El abuelo

Lo cierto es que no nos hacía ninguna gracia visitar aquella casa.
Allí vivían nuestros abuelos, aunque en realidad, se podría decir que vivía únicamente nuestra abuela.
El abuelo estaba en una silla de ruedas y su cerebro solamente le servía para mantenerlo con vida.
Aquel que había sido un buen arquitecto y un hombre de una humanidad especial, vivió los últimos años de su vida como un vegetal.

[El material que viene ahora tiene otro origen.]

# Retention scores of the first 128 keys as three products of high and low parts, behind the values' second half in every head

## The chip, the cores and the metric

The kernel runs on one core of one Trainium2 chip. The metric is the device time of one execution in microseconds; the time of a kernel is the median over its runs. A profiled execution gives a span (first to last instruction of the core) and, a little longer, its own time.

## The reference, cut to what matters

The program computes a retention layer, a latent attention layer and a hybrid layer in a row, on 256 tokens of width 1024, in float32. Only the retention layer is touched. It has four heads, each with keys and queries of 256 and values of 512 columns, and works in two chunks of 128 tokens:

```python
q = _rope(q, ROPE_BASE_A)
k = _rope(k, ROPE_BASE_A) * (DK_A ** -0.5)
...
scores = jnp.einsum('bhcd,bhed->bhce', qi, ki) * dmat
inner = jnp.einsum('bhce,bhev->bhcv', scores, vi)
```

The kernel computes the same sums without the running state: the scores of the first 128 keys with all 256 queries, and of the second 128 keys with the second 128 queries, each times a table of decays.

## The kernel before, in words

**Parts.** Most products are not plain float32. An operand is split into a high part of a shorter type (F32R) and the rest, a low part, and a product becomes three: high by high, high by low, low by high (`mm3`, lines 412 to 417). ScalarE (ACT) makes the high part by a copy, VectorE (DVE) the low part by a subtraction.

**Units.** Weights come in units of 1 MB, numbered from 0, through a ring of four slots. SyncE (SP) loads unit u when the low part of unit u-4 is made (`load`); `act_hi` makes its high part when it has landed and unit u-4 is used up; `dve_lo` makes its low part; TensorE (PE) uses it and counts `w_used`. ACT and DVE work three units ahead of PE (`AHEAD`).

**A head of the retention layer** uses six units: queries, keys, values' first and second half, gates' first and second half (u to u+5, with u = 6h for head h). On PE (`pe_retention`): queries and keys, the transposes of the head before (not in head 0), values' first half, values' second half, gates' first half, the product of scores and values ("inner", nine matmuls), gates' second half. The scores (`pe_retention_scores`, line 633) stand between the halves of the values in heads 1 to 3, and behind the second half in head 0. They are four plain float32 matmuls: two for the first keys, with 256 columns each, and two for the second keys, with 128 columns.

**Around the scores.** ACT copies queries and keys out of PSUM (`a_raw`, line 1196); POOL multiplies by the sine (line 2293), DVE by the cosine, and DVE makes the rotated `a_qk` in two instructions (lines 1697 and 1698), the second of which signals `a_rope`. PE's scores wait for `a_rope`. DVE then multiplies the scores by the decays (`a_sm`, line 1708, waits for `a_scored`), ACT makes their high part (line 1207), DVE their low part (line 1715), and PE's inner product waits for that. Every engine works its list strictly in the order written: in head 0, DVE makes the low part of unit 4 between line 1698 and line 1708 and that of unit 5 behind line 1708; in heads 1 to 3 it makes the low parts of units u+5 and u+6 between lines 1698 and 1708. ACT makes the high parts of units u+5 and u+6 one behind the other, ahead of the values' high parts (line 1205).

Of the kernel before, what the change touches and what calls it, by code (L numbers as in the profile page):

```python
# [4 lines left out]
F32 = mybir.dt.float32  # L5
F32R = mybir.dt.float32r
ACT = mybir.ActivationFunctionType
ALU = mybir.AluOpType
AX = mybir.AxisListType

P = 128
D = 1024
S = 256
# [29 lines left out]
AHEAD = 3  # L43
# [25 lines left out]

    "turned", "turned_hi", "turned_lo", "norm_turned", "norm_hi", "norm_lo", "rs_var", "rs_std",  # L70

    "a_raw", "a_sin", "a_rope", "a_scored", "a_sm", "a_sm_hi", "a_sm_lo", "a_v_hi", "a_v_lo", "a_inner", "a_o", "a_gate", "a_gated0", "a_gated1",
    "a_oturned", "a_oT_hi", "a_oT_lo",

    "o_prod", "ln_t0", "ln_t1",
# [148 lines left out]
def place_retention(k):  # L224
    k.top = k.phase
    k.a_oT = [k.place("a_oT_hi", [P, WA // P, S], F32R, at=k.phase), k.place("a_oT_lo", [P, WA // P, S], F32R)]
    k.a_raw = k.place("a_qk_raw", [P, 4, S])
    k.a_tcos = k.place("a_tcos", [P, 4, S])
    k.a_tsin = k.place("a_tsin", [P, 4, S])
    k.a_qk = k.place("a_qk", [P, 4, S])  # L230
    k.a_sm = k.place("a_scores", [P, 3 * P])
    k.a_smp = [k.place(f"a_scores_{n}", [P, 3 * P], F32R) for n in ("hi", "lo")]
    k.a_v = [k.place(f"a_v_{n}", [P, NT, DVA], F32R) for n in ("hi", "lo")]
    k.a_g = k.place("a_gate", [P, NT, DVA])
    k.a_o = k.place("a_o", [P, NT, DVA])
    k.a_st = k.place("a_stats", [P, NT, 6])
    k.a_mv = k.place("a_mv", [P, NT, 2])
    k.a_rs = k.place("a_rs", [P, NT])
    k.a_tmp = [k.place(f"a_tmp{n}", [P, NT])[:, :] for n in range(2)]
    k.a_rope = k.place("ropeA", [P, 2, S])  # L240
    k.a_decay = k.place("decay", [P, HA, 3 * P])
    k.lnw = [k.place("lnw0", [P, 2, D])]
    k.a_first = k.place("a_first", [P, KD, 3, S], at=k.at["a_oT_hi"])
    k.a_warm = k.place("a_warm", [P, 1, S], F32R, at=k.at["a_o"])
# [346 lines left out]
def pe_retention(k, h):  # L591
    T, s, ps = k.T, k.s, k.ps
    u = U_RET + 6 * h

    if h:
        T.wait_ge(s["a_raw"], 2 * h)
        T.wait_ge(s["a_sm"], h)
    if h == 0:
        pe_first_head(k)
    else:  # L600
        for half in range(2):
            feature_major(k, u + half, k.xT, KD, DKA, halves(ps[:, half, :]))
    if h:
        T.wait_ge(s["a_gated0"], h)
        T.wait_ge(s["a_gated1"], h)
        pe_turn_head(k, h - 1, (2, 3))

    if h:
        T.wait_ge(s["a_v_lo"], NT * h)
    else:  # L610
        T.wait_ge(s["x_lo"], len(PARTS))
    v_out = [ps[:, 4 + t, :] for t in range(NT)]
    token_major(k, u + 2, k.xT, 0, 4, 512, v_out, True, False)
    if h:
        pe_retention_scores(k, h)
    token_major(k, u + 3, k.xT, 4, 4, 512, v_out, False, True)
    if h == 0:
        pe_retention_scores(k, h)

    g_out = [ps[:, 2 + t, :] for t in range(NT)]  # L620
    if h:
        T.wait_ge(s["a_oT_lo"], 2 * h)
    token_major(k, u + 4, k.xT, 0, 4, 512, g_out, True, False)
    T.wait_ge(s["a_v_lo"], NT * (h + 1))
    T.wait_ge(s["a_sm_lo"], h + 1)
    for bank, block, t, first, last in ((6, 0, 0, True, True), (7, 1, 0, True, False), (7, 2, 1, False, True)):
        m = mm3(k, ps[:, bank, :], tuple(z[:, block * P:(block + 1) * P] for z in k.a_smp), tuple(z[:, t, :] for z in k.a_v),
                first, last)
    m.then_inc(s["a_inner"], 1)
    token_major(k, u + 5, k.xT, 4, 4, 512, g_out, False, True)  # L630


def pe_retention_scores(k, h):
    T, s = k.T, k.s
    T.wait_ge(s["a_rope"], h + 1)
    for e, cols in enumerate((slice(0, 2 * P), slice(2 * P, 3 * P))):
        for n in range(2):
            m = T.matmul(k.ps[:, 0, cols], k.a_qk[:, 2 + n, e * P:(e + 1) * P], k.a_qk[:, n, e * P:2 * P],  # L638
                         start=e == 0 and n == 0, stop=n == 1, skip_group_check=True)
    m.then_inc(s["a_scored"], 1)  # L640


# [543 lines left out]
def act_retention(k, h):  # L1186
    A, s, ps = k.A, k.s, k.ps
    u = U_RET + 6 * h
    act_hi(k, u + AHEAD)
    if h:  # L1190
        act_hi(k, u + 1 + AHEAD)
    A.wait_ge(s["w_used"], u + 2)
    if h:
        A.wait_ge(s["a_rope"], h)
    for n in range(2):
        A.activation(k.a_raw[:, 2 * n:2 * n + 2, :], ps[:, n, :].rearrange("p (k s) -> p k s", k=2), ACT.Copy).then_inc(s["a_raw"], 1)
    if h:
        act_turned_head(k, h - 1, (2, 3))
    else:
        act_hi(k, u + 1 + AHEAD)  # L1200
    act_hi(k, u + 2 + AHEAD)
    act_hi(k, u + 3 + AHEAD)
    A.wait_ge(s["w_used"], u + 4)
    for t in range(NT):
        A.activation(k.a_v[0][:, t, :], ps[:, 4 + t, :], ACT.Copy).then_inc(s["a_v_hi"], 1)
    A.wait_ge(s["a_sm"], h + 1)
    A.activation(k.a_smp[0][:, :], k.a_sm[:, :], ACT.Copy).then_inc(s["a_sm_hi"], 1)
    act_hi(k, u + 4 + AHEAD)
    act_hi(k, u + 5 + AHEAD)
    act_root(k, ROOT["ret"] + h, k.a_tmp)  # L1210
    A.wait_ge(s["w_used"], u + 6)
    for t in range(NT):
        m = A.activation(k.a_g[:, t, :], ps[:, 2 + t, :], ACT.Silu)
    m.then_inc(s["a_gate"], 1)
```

Lo recuerdo como una persona de mucho carácter. Sentía miedo cuando él estaba cerca, ya que se me hacía imposible saber cuando hablaba en serio ó cuando lo hacía en broma, dado que su forma de hablar era muy seca.
Se decía que cuando había que darle una mala noticia, sus empleados se jugaban a los chinos quién se la iba a comunicar, ya que sus gritos se oían en toda la manzana.
Sin embargo era una buena persona, que con los años fui conociendo y amando, ya que se trataba de alguien que amaba profundamente. Desgraciadamente, cuando pude empezar a conocerlo a fondo, ya estaba en la silla de ruedas con su cerebro completamente desconectado.

Su esposa, la abuela, era una persona totalmente diferente a él. De mente sinuosa y malévola disfrutaba manipulándo a todos los de su entorno. Sus tres hijos se casaron para poder salir de su influencia y, cada vez que se acercaban a la madre, tenían problemas matrimoniales. Dos de los tres hijos se separaron y en ello tenía mucho que ver la acción de la abuela.

Ir a aquella casa se nos hacía, a mis hermanos y a mi, un verdadero suplicio, al tener que soportar la conversación de la abuela, que solía versar sobre libros cuyos protagonistas eran gente de la alta sociedad, sobre los líos de sus hijos y sus problemas con el “servicio”.
Ibamos obligados por nuestro padre, ya que éramos incapaces de hacerlo por gusto.

Un año antes de la muerte de nuestro abuelo, nuestro padre nos “convenció” para que fuéramos a ver a nuestros abuelos.
Yo tendría entonces unos diecisiete años.

Llegamos al piso y fue ella misma quién nos abrió la puerta. Después de intercambiar los saludos de rigor, nos acompañó al salón en el que estaba nuestro abuelo, en su silla de ruedas, totalmente ajeno a todo.

Aquellas visitas nos daban la impresión de haber retrocedido un par de siglos, ya que nuestra abuela vestía y se comportaba como un aristócrata de la Francia anterior a la revolución francesa. Su peinado, su rostro totalmente blanqueado por los polvos de arroz que se ponía, sus vestidos abombados y lo cursi de su forma de hablar, ejercían como de tunel del tiempo en nosotros.

Recuerdo que, tras sentarnos, nuestra abuela llamó a la “chica de servicio” y le dijo que nos preparara un refrigerio y unas galletas, para lo cual le dio la llave de la nevera, que tenía cerrada con llave porqué “el servicio te roba en cuanto te descuidas”.

Luego, ella empezó a hablar, yo desconecté y me sumergí en mis pensamientos.
No recuerdo ya lo que estuve pensando, pero cuando llevábamos una hora de “visita” miré hacia mi abuelo, en su silla de ruedas.

– Por lo menos él tiene la suerte de no oir lo que está diciendo su mujer – recuerdo que pensé, aburrido.

Mi mirada recorrió la silla de ruedas y subió hasta su cara, en que destacaban aquellas gafas de concha que siempre llevaba el abuelo.
Me fijé en sus ojos que siempre miraban al frente, vacíos, inexpresivos.

Entonces noté que cobraban vida, como se movían y me miraban.
Aquellos ojos cambiaron la expresión de su cara y vi como su rostro reflejaba compasión, tristeza, comprensión, amor.
Luego sus ojos se llenaron de lágrimas, mientras me sostenía la mirada.
Después aparté la mirada sin poder creer lo que había estado viendo.

Mi abuela seguía hablando y hablando, ajena a lo que acababa de ocurrir.

Un año mas tarde, mi abuelo murió.
Simplemente, dejó de respirar.

Yo pensé que se trataba aquella vivencia, de una ilusión que había tenido aquel día. Mirándolo racionalmente, era imposible que una persona en estado vegetativo pudiera hacer lo que creí haber visto.

Treinta años mas tarde, hablando con mi hermano menor, me dijo que recordaba aquella visita porqué notó como nuestro abuelo nos miraba, le cambiaba el semblante y sus ojos se llenabas de lágrimas.

Yo nunca le había dicho nada a mi hermano sobre aquello.